The preceding cut is a restoration of one of the largest of these temples. Here we see a circle twelve hundred feet in diameter, of upright stones, guarded by both a ditch and embankment. From the two openings in the embankment formerly extended two long winding avenues of stone. Between them rises Silbury Hill, the largest artificial mound in Great Britain, being one hundred and thirty feet high. The area of the large inclosure was about twenty-eight and a half acres. This was a temple of no inconsiderable size. It was, of course in ruins when the earliest account of it was written, and we can only speculate as to the lapse of time since it was venerated as a place of worship.
Stonehenge, on Salisbury Plain, is a better known ruin, though not on as large a scale as at Avebury.
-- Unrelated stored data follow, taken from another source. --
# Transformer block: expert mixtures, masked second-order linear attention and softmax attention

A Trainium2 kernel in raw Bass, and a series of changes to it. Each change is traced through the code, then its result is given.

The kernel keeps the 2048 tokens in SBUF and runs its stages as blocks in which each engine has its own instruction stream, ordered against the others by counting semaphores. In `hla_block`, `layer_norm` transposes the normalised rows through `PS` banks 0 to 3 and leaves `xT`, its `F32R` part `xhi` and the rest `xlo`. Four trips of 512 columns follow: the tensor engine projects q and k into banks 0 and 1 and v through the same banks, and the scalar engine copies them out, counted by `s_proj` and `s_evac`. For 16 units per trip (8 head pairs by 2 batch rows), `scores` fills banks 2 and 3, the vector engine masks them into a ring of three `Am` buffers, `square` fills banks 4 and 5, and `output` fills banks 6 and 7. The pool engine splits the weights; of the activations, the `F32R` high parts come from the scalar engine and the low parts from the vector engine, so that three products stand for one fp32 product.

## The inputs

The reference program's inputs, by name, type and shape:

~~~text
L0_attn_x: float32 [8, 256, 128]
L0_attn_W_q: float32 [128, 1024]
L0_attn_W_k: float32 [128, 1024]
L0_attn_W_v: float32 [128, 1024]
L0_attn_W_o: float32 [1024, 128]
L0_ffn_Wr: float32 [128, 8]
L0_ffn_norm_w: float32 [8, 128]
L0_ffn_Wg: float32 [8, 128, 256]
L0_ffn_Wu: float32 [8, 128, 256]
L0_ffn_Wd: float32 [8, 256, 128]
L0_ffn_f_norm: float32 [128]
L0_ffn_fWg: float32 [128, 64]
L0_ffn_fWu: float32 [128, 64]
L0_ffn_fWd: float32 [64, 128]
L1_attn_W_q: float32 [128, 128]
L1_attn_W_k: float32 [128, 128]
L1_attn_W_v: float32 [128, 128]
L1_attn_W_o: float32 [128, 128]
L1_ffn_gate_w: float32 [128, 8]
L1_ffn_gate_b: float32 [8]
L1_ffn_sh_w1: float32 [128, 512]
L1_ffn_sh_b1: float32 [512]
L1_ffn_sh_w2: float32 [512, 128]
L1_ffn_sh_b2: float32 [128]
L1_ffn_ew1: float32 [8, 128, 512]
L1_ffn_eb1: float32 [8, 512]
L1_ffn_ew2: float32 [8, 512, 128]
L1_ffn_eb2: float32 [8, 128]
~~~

The cut gives us a restoration of it. The outer circle of standing stones is one hundred feet in diameter, and when entire consisted of one hundred stones. These are of sandstone, and were obtained in the vicinity. A course of stone was laid along the top. We notice within a smaller circle of stone. The material of these stones is such that we know they must have come from a distance. Mr. James tells us that they are erratic—that is, bowlders brought from the North of Scotland by the glaciers—and that others of the same kind are still to be seen lying around the country.29 But the more common opinion is that they were brought there by the people from a distance, perhaps Cornwall or the Channel Islands. If this be true, it is evidence of a strong religious feeling, and a peculiar value must have been attached to the material, since for any ordinary monument the stones in the neighborhood would have sufficed. Still nearer the center were five groups of three great stones each, and immediately within these a horseshoe of smaller stones. Finally, near the head of the horseshoe, a great slab of sandstone is supposed to have served for an altar. The date of the two structures just described has been a matter of some dispute.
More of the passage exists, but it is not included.